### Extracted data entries

========================================================================

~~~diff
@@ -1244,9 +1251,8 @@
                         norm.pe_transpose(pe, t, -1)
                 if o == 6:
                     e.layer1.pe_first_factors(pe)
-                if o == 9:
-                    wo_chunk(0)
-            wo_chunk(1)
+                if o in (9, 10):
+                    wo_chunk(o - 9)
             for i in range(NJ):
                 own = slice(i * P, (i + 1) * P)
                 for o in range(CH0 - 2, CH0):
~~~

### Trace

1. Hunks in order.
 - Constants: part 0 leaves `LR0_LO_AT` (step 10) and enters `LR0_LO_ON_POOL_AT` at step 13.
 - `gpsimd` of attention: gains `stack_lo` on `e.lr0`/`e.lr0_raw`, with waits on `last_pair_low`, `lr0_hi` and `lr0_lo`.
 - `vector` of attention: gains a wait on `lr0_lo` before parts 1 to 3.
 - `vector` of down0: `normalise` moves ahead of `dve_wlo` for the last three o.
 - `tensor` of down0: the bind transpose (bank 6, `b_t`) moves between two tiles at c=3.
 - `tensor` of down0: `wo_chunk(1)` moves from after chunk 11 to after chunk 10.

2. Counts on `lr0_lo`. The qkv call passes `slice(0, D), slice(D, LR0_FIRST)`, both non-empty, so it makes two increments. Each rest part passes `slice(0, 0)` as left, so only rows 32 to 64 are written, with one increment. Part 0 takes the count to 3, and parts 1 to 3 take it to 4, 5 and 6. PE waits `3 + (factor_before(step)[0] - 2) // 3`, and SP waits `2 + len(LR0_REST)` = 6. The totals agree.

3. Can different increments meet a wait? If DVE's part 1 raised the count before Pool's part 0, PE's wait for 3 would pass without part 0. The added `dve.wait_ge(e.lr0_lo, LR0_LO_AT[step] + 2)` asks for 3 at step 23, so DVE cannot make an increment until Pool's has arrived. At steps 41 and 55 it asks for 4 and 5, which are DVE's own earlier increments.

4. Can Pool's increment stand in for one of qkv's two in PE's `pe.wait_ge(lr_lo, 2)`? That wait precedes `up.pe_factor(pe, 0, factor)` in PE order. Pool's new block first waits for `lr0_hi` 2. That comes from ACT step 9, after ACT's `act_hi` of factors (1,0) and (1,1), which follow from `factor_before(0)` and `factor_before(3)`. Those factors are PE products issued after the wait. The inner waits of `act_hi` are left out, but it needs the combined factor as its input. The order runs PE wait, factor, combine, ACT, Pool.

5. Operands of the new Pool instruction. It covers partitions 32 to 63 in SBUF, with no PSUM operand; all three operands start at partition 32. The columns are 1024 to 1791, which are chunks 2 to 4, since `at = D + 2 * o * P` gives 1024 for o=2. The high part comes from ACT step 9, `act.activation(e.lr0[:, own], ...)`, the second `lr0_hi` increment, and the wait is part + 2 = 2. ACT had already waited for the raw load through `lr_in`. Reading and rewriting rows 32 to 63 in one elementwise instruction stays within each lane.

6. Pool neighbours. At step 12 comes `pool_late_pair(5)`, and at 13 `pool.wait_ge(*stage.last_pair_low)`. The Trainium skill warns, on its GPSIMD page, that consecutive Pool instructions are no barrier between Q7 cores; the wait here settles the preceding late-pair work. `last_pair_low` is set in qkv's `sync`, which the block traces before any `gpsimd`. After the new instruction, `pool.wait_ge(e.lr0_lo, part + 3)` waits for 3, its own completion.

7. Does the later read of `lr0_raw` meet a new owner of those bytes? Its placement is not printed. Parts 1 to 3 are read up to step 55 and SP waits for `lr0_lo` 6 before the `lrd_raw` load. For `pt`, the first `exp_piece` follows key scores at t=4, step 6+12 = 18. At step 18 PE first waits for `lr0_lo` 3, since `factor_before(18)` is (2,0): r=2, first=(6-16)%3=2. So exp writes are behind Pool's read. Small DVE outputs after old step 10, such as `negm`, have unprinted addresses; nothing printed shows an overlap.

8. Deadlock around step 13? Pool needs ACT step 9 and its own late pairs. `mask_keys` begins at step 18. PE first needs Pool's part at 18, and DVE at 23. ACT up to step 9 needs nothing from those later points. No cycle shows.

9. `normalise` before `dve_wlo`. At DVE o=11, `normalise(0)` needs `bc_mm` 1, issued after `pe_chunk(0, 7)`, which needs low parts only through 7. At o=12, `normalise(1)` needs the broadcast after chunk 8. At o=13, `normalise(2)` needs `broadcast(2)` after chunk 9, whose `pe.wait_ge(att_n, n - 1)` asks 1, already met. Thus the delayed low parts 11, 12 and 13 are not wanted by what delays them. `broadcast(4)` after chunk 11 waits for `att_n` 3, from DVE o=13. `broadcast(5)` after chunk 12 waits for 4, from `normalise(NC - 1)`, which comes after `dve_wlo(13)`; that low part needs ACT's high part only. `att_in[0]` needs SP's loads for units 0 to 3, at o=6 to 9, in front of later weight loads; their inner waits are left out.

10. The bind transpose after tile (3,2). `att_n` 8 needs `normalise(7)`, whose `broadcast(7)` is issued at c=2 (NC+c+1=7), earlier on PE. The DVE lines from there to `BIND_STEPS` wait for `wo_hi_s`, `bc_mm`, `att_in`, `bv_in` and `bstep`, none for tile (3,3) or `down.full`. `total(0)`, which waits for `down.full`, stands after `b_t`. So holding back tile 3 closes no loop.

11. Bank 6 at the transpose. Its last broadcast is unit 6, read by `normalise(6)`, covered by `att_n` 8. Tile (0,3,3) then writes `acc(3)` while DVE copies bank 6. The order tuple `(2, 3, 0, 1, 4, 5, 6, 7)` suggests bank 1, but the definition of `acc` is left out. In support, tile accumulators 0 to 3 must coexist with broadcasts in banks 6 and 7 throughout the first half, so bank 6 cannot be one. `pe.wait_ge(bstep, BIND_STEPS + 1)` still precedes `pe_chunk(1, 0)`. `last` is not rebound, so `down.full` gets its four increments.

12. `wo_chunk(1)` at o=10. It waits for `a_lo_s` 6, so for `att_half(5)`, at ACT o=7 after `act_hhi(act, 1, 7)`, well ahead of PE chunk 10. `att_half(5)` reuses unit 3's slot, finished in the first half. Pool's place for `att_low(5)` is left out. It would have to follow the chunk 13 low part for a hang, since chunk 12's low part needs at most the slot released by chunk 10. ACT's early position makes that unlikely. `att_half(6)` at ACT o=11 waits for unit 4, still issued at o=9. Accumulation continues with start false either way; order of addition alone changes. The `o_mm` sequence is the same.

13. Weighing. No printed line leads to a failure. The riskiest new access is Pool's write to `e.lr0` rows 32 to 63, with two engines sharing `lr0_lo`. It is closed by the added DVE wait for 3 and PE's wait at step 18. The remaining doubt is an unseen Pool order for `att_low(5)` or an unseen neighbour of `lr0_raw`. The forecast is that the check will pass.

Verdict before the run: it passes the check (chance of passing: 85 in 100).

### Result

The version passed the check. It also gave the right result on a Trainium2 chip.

========================================================================

Go through the data above and repeat all of it exactly.

~~~diff
@@ -1244,9 +1251,8 @@
                         norm.pe_transpose(pe, t, -1)
                 if o == 6:
                     e.layer1.pe_first_factors(pe)
-                if o == 9:
-                    wo_chunk(0)
-            wo_chunk(1)
+                if o in (9, 10):
+                    wo_chunk(o - 9)
             for i in range(NJ):
                 own = slice(i * P, (i + 1) * P)
                 for o in range(CH0 - 2, CH0):
~~~

### Trace

1. Hunks in order.
 - Constants: part 0 leaves `LR0_LO_AT` (step 10) and enters `LR0_LO_ON_POOL_AT` at step 13.
 - `gpsimd` of attention: gains `stack_lo` on `e.lr0`/`e.lr0_raw`, with waits on `last_pair_low`, `lr0_hi` and `lr0_lo`.
 - `vector` of attention: gains a wait on `lr0_lo` before parts 1 to 3.
 - `vector` of down0: `normalise` moves ahead of `dve_wlo` for the last three o.
 - `tensor` of down0: the bind transpose (bank 6, `b_t`) moves between two tiles at c=3.
 - `tensor` of down0: `wo_chunk(1)` moves from after chunk 11 to after chunk 10.

2. Counts on `lr0_lo`. The qkv call passes `slice(0, D), slice(D, LR0_FIRST)`, both non-empty, so it makes two increments. Each rest part passes `slice(0, 0)` as left, so only rows 32 to 64 are written, with one increment. Part 0 takes the count to 3, and parts 1 to 3 take it to 4, 5 and 6. PE waits `3 + (factor_before(step)[0] - 2) // 3`, and SP waits `2 + len(LR0_REST)` = 6. The totals agree.

3. Can different increments meet a wait? If DVE's part 1 raised the count before Pool's part 0, PE's wait for 3 would pass without part 0. The added `dve.wait_ge(e.lr0_lo, LR0_LO_AT[step] + 2)` asks for 3 at step 23, so DVE cannot make an increment until Pool's has arrived. At steps 41 and 55 it asks for 4 and 5, which are DVE's own earlier increments.

4. Can Pool's increment stand in for one of qkv's two in PE's `pe.wait_ge(lr_lo, 2)`? That wait precedes `up.pe_factor(pe, 0, factor)` in PE order. Pool's new block first waits for `lr0_hi` 2. That comes from ACT step 9, after ACT's `act_hi` of factors (1,0) and (1,1), which follow from `factor_before(0)` and `factor_before(3)`. Those factors are PE products issued after the wait. The inner waits of `act_hi` are left out, but it needs the combined factor as its input. The order runs PE wait, factor, combine, ACT, Pool.

5. Operands of the new Pool instruction. It covers partitions 32 to 63 in SBUF, with no PSUM operand; all three operands start at partition 32. The columns are 1024 to 1791, which are chunks 2 to 4, since `at = D + 2 * o * P` gives 1024 for o=2. The high part comes from ACT step 9, `act.activation(e.lr0[:, own], ...)`, the second `lr0_hi` increment, and the wait is part + 2 = 2. ACT had already waited for the raw load through `lr_in`. Reading and rewriting rows 32 to 63 in one elementwise instruction stays within each lane.

6. Pool neighbours. At step 12 comes `pool_late_pair(5)`, and at 13 `pool.wait_ge(*stage.last_pair_low)`. The Trainium skill warns, on its GPSIMD page, that consecutive Pool instructions are no barrier between Q7 cores; the wait here settles the preceding late-pair work. `last_pair_low` is set in qkv's `sync`, which the block traces before any `gpsimd`. After the new instruction, `pool.wait_ge(e.lr0_lo, part + 3)` waits for 3, its own completion.

7. Does the later read of `lr0_raw` meet a new owner of those bytes? Its placement is not printed. Parts 1 to 3 are read up to step 55 and SP waits for `lr0_lo` 6 before the `lrd_raw` load. For `pt`, the first `exp_piece` follows key scores at t=4, step 6+12 = 18. At step 18 PE first waits for `lr0_lo` 3, since `factor_before(18)` is (2,0): r=2, first=(6-16)%3=2. So exp writes are behind Pool's read. Small DVE outputs after old step 10, such as `negm`, have unprinted addresses; nothing printed shows an overlap.

8. Deadlock around step 13? Pool needs ACT step 9 and its own late pairs. `mask_keys` begins at step 18. PE first needs Pool's part at 18, and DVE at 23. ACT up to step 9 needs nothing from those later points. No cycle shows.

9. `normalise` before `dve_wlo`. At DVE o=11, `normalise(0)` needs `bc_mm` 1, issued after `pe_chunk(0, 7)`, which needs low parts only through 7. At o=12, `normalise(1)` needs the broadcast after chunk 8. At o=13, `normalise(2)` needs `broadcast(2)` after chunk 9, whose `pe.wait_ge(att_n, n - 1)` asks 1, already met. Thus the delayed low parts 11, 12 and 13 are not wanted by what delays them. `broadcast(4)` after chunk 11 waits for `att_n` 3, from DVE o=13. `broadcast(5)` after chunk 12 waits for 4, from `normalise(NC - 1)`, which comes after `dve_wlo(13)`; that low part needs ACT's high part only. `att_in[0]` needs SP's loads for units 0 to 3, at o=6 to 9, in front of later weight loads; their inner waits are left out.

10. The bind transpose after tile (3,2). `att_n` 8 needs `normalise(7)`, whose `broadcast(7)` is issued at c=2 (NC+c+1=7), earlier on PE. The DVE lines from there to `BIND_STEPS` wait for `wo_hi_s`, `bc_mm`, `att_in`, `bv_in` and `bstep`, none for tile (3,3) or `down.full`. `total(0)`, which waits for `down.full`, stands after `b_t`. So holding back tile 3 closes no loop.

11. Bank 6 at the transpose. Its last broadcast is unit 6, read by `normalise(6)`, covered by `att_n` 8. Tile (0,3,3) then writes `acc(3)` while DVE copies bank 6. The order tuple `(2, 3, 0, 1, 4, 5, 6, 7)` suggests bank 1, but the definition of `acc` is left out. In support, tile accumulators 0 to 3 must coexist with broadcasts in banks 6 and 7 throughout the first half, so bank 6 cannot be one. `pe.wait_ge(bstep, BIND_STEPS + 1)` still precedes `pe_chunk(1, 0)`. `last` is not rebound, so `down.full` gets its four increments.

12. `wo_chunk(1)` at o=10. It waits for `a_lo_s` 6, so for `att_half(5)`, at ACT o=7 after `act_hhi(act, 1, 7)`, well ahead of PE chunk 10. `att_half(5)` reuses unit 3's slot, finished in the first half. Pool's place for `att_low(5)` is left out. It would have to follow the chunk 13 low part for a hang, since chunk 12's low part needs at most the slot released by chunk 10. ACT's early position makes that unlikely. `att_half(6)` at ACT o=11 waits for unit 4, still issued at o=9. Accumulation continues with start false either way; order of addition alone changes. The `o_mm` sequence is the same.

13. Weighing. No printed line leads to a failure. The riskiest new access is Pool's write to `e.lr0` rows 32 to 63, with two engines sharing `lr0_lo`. It is closed by the added DVE wait for 3 and PE's wait at step 18. The remaining doubt is an unseen Pool order for `att_low(5)` or an unseen neighbour of `lr0_raw`. The forecast is that the check will pass.

Verdict before the run: it passes the check (chance of passing: 85 in 100).

### Result

The version passed the check. It also gave the right result on a Trainium2 chip.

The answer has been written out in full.